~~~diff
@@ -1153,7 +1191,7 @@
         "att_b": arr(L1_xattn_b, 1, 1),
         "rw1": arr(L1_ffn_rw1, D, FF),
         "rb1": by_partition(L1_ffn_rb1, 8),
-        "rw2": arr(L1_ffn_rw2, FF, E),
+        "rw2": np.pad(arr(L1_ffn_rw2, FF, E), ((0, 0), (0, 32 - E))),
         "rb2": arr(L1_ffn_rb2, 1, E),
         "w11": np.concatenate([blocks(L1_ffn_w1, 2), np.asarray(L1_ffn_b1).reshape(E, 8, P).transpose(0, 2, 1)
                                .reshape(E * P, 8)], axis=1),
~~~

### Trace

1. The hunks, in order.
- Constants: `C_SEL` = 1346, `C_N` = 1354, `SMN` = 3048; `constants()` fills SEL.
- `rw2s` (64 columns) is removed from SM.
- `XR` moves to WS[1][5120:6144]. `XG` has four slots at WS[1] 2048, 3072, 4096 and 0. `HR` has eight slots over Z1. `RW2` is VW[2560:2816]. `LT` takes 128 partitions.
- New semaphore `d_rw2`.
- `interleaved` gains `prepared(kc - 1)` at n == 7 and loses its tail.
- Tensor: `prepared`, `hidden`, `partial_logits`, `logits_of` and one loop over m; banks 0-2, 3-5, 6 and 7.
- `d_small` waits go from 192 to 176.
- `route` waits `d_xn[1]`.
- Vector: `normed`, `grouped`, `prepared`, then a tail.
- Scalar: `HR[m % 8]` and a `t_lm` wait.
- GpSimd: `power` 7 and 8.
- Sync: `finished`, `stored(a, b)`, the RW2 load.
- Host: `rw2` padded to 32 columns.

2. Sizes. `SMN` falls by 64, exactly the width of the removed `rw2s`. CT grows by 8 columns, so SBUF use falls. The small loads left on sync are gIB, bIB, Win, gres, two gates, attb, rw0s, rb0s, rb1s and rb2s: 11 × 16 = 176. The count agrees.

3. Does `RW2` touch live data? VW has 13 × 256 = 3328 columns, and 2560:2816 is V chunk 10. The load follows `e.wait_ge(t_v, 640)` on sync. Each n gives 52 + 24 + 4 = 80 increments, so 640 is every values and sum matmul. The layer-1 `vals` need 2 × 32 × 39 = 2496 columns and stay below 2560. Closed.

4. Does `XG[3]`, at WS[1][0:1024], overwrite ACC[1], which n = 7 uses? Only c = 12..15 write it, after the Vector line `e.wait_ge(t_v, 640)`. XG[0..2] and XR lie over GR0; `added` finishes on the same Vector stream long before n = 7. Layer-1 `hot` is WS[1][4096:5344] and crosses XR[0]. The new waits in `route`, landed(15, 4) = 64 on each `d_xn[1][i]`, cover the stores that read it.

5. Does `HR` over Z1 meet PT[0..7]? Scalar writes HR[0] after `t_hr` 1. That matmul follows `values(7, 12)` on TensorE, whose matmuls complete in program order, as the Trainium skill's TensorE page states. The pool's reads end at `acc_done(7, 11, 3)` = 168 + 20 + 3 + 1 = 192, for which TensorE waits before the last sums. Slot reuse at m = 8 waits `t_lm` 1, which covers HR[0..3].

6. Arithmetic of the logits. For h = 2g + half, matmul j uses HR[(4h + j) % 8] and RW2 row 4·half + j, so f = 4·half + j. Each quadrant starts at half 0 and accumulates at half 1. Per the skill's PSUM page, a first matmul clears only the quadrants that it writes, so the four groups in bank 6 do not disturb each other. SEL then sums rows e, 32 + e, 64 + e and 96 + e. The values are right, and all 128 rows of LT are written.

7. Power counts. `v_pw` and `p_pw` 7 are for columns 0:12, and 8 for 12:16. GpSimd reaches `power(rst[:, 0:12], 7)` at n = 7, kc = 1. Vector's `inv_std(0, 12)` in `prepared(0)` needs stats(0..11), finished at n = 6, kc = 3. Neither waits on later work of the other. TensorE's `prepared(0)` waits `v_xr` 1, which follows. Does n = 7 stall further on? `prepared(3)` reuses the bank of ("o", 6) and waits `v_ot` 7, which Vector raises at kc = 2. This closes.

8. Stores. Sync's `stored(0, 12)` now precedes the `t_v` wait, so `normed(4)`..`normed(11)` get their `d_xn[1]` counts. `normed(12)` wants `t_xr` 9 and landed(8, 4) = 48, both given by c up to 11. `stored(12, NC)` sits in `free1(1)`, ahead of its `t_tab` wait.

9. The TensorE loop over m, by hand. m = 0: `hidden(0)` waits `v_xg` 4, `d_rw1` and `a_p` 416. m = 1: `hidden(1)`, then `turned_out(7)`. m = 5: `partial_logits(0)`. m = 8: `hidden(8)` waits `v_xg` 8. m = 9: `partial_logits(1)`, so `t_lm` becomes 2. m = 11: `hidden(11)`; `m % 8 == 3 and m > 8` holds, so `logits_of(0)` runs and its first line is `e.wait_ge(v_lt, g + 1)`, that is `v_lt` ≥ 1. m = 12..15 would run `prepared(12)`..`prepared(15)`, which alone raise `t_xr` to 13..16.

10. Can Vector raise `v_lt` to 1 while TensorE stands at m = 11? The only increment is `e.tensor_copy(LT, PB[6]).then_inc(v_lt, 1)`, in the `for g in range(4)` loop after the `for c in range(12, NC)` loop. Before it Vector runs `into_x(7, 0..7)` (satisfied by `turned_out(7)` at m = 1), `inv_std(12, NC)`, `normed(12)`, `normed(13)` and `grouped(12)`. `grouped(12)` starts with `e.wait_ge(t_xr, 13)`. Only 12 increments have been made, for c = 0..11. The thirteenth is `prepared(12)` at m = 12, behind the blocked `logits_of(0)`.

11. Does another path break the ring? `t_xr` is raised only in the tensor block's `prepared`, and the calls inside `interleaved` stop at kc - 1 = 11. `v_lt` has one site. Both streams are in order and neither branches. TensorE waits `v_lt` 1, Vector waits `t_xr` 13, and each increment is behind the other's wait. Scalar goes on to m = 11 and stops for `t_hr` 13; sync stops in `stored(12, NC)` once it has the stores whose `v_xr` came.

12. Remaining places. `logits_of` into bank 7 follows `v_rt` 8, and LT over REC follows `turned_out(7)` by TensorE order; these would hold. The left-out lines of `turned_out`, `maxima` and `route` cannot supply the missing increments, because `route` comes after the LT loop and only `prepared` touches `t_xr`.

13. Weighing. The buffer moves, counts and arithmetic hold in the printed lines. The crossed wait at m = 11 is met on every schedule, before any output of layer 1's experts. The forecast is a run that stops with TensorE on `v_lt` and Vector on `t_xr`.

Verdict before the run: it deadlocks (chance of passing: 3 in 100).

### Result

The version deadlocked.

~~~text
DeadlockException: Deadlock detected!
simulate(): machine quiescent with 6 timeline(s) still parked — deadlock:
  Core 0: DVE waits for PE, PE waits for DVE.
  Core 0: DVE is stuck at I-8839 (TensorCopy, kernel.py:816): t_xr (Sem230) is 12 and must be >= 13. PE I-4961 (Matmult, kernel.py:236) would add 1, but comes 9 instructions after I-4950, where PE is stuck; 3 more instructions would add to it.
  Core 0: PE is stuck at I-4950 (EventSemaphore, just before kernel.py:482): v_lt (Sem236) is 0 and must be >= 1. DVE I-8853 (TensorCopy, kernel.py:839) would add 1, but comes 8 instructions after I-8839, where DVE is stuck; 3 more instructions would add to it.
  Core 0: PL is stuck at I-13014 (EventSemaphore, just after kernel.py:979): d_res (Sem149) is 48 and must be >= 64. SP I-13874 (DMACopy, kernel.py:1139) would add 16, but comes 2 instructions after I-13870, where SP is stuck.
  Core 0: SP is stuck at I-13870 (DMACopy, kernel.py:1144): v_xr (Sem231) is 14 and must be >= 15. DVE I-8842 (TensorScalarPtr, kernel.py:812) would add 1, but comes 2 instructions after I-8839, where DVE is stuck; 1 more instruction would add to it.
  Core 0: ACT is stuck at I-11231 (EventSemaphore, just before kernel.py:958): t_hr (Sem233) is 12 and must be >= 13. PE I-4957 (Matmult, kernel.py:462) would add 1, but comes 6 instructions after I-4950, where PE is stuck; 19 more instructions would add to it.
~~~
--
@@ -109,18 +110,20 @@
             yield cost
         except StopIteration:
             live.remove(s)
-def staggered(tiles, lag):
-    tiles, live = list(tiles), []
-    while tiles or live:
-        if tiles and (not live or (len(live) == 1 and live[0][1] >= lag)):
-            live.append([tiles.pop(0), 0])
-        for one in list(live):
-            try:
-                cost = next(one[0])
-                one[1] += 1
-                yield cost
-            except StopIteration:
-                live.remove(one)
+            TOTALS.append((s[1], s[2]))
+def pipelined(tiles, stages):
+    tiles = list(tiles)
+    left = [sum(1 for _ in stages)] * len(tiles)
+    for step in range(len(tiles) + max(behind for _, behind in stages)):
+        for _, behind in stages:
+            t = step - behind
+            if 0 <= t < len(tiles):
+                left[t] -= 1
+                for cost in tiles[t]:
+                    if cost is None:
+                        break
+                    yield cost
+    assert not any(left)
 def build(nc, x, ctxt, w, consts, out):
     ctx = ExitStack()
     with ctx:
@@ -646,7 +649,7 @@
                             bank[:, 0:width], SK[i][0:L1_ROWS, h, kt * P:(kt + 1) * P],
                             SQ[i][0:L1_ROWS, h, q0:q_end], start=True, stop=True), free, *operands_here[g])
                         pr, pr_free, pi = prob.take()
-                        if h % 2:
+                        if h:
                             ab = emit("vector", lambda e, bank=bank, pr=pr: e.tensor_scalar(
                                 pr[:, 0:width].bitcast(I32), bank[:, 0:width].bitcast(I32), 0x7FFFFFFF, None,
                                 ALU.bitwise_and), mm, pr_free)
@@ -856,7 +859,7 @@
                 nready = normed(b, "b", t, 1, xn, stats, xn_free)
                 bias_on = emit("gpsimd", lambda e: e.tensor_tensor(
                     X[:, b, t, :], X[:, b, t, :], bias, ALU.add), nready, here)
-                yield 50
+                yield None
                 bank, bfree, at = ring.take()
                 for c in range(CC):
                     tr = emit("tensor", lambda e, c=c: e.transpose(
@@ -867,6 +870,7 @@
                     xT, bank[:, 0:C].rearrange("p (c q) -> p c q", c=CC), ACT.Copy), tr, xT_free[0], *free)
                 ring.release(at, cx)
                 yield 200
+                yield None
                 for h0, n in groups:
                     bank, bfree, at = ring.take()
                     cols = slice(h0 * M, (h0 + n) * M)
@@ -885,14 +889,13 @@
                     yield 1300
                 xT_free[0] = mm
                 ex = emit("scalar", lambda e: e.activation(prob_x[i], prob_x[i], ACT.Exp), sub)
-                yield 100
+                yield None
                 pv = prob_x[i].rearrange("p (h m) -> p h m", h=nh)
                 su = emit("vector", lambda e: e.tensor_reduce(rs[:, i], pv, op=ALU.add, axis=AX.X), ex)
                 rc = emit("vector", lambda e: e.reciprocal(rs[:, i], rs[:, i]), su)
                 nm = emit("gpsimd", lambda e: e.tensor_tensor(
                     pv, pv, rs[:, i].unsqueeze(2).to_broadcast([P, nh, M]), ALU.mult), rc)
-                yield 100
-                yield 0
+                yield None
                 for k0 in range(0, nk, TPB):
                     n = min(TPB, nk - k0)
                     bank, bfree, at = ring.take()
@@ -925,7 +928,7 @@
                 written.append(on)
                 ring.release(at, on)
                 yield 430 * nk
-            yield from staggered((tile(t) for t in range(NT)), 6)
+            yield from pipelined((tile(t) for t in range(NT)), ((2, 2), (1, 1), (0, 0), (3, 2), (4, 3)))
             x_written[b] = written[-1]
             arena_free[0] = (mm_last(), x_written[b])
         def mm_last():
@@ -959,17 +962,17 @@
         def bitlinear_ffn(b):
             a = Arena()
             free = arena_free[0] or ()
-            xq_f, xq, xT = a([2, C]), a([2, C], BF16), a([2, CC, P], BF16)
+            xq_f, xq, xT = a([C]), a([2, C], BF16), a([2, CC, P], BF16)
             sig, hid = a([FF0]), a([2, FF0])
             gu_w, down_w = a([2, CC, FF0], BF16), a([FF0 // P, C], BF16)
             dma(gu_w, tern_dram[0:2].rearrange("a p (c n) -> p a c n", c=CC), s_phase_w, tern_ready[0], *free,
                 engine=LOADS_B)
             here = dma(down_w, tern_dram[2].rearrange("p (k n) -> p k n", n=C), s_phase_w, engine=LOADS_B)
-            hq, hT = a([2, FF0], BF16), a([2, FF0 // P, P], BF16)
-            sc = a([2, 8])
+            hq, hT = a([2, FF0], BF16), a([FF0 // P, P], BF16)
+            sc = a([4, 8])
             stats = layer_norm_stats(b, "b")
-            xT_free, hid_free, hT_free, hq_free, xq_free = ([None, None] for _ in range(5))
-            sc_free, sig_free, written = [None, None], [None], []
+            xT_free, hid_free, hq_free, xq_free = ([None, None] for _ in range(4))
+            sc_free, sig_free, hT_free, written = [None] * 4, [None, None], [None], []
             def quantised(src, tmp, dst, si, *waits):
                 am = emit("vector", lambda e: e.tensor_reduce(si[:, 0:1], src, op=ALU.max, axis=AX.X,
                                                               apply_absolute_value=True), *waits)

=== Task prompt ===
Please give an exact copy of the lines above, beginning with the line containing "removed from SM." and running through the line containing "3-5, 6 and 7.", and of no other lines.

=== Answer section ===
- `rw2s` (64 columns) is removed from SM.
- `XR` moves to WS[1][5120:6144]. `XG` has four slots at WS[1] 2048, 3072, 4096 and 0. `HR` has eight slots over Z1. `RW2` is VW[2560:2816]. `LT` takes 128 partitions.
- New semaphore `d_rw2`.
- `interleaved` gains `prepared(kc - 1)` at n == 7 and loses its tail.
- Tensor: `prepared`, `hidden`, `partial_logits`, `logits_of` and one loop over m; banks 0-2, 3-5, 6 and 7.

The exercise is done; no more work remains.